Я не имел ни малейшего понятия, зачем ему понадобилось, чтобы я хвалил его приятельницу. Потом я вспомнил, что Хемингуэй сильно пьян. Его безупречная дикция и уверенные движения рук заставляли забыть об этом.
– Настоящая леди, – сказал я. – Очень красивая.
– Да, – согласился Хемингуэй. – У нее восхитительная фигура… и чудесное лицо. Знаешь что, Лукас?..
Я молчал.
– Даже если бы у Марлен не было ничего, кроме ее голоса… совсем ничего… то и тогда она могла бы разбить твое сердце.
Я неловко шелохнулся. Подобные разговоры по душам нашими договоренностями не предусматривались.
– Вы хотите… – начал я.
Хемингуэй поднял палец.
– Знаешь, – сказал он, продолжая смотреть вслед жене и актрисе, которые вошли в освещенный коттедж, – для меня нет большего счастья, когда я написал о чем-нибудь, что хорошо знаю, а она прочла это… и ей понравилось.
Я проследил за его взглядом, устремленным в темноту.
Хемингуэй мог говорить о Геллхорн, но я был уверен, что речь идет о Дитрих.
– Я ценю мнение Фрау превыше отзывов большинства самых известных критиков, Лукас. И знаешь, почему?
– Нет, – ответил я. Было уже поздно. Дитрих осталась в финке на выходные, значит, завтра и послезавтра Хемингуэю будет не до меня. Я хотел показать ему шифровальный блокнот и отправиться на боковую.
– Она многое знает, – сказал Хемингуэй. – Знает многое о вещах, которые я описываю в своих книгах. А ты знаешь, о чем я пишу, Лукас?
Я покачал головой.
– О выдуманных людях и событиях? – предположил я наконец.

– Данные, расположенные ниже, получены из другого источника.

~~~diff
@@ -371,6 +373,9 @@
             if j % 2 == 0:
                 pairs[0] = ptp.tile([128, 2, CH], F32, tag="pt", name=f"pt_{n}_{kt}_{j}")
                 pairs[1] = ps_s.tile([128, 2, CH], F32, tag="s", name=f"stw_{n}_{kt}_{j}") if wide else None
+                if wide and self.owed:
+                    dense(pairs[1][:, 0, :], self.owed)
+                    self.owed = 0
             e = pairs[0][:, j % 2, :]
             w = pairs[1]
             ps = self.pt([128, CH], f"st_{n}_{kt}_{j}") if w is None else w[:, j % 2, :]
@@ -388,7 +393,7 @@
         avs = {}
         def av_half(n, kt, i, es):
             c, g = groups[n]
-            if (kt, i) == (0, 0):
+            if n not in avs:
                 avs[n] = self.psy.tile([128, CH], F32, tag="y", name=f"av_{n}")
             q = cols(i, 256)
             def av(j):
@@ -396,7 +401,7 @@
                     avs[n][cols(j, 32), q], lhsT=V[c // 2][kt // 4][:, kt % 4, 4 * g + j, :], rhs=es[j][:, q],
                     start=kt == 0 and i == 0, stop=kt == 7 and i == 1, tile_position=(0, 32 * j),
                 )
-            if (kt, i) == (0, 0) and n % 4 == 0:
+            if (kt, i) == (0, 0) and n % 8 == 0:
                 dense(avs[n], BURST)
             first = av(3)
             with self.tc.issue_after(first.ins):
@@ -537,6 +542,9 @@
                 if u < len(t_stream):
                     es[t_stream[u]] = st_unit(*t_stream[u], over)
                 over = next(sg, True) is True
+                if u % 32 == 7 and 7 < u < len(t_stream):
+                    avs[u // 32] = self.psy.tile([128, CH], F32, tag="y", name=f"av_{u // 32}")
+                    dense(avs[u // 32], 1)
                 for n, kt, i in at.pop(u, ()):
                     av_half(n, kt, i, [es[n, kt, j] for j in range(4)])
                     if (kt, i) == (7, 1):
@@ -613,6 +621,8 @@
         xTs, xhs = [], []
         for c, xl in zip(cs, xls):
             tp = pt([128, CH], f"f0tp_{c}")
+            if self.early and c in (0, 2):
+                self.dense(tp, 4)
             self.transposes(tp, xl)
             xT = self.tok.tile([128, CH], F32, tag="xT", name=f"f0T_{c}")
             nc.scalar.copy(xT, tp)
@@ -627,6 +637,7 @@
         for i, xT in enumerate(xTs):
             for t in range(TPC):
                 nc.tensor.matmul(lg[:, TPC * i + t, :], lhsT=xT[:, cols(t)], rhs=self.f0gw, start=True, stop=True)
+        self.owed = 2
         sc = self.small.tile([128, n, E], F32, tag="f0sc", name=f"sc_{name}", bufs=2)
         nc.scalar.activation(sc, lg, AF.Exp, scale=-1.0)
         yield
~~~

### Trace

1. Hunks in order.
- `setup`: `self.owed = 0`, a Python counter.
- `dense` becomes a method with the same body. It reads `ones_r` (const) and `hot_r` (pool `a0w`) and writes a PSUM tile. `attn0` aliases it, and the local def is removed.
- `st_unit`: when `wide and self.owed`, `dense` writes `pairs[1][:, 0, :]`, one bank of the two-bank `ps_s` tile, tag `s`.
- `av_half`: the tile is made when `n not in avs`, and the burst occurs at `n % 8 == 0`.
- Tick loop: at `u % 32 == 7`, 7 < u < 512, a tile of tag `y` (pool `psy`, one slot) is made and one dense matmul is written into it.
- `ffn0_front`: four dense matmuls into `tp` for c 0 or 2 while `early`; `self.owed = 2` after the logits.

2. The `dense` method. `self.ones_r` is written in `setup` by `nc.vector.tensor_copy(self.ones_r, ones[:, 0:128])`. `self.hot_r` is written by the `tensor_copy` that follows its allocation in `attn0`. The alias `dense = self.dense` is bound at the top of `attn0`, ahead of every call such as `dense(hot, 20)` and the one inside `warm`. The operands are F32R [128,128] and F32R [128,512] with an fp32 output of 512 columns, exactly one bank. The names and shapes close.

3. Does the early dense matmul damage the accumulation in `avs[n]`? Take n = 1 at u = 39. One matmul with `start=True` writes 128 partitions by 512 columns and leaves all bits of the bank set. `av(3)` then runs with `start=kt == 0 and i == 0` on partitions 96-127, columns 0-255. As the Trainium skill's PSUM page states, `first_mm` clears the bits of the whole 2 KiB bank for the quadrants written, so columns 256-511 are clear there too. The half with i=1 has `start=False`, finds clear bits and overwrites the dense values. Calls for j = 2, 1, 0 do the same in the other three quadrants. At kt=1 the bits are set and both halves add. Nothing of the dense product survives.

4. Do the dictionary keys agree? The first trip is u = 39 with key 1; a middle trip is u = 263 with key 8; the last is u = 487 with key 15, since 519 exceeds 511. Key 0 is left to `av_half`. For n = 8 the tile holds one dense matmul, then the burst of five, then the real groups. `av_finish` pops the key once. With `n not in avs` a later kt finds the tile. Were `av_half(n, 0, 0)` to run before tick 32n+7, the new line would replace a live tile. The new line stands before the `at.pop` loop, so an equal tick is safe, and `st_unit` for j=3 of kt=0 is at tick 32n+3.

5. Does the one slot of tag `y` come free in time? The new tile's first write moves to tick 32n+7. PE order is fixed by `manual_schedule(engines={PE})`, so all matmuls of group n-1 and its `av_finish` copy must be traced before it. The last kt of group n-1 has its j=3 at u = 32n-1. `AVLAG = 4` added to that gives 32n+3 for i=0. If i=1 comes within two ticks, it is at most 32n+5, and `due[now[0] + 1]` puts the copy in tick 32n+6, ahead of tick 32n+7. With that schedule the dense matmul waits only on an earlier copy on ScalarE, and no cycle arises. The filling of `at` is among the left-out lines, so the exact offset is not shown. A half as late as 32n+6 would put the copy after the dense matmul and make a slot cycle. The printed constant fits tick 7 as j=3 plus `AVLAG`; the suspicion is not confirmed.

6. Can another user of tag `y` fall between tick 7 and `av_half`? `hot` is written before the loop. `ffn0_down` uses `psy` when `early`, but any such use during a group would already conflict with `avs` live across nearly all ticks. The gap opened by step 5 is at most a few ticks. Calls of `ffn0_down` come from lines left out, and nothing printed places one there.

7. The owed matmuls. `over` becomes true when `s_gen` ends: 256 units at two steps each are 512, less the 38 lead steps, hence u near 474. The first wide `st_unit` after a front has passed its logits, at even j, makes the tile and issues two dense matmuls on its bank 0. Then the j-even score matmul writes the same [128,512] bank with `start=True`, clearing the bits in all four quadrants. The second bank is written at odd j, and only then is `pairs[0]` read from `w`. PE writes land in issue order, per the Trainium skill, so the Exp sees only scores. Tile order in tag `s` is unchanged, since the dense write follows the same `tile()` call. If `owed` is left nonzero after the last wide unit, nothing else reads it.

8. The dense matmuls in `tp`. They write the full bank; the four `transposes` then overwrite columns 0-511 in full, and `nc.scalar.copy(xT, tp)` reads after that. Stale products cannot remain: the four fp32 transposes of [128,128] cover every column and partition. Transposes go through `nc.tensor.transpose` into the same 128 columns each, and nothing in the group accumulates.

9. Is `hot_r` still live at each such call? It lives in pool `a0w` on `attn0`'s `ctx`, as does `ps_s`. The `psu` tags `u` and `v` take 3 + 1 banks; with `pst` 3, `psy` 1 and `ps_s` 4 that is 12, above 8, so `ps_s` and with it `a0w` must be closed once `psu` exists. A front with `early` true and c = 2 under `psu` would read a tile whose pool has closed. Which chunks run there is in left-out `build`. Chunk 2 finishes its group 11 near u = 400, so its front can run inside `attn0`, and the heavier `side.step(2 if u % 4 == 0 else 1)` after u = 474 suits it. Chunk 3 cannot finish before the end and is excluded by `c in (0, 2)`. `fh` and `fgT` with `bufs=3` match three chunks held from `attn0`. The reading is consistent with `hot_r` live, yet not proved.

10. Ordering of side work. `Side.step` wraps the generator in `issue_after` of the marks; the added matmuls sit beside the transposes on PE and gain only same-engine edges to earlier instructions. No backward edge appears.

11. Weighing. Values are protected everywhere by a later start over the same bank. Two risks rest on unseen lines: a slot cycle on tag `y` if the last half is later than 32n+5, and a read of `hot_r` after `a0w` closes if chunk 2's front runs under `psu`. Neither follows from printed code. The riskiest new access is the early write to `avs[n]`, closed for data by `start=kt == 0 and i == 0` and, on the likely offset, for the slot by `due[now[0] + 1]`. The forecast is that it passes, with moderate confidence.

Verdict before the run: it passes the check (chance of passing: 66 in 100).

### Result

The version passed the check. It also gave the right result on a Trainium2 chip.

– Пошел ты к такой-то матери, – сказал Хемингуэй. Но Он сказал это по-испански, негромко и с улыбкой. – Нет, Лукас. Я пишу о настоящих людях, о жизни, чести и достоинстве, о человеческих поступках. И я ценю мнение Фрау, потому что она многое знает об этом… знает об этом буквально все.
И о любви. Она знает о любви больше, чем все те люди, которых ты когда-либо встречал, Лукас.
– Пусть так, – сказал я и, взяв пустой бокал с широкого подлокотника кресла, провел пальцем по ободку. – Показать вам блокнот?
Взгляд Хемингуэя сфокусировался.
– Получилось? Ты его расшифровал?
– Да.
– Чего же мы ждем, черт побери? – сказал писатель. – Марти проболтает с Марлен еще по меньшей мере полчаса.
Идем в старую кухню, посмотрим, о чем беседуют нацисты в ночном море.
Мы уже почти добрались до старой кухни, и я начал доставать блокнот, когда кто-то забарабанил в парадную дверь.
Я сунул блокнот в карман пиджака в тот самый миг, когда Хемингуэй распахнул дверь.
На пороге стояли два полицейских. Они крепко держали за руки Марию Маркес. Мария вырывалась, бранилась, лила слезы и всхлипывала.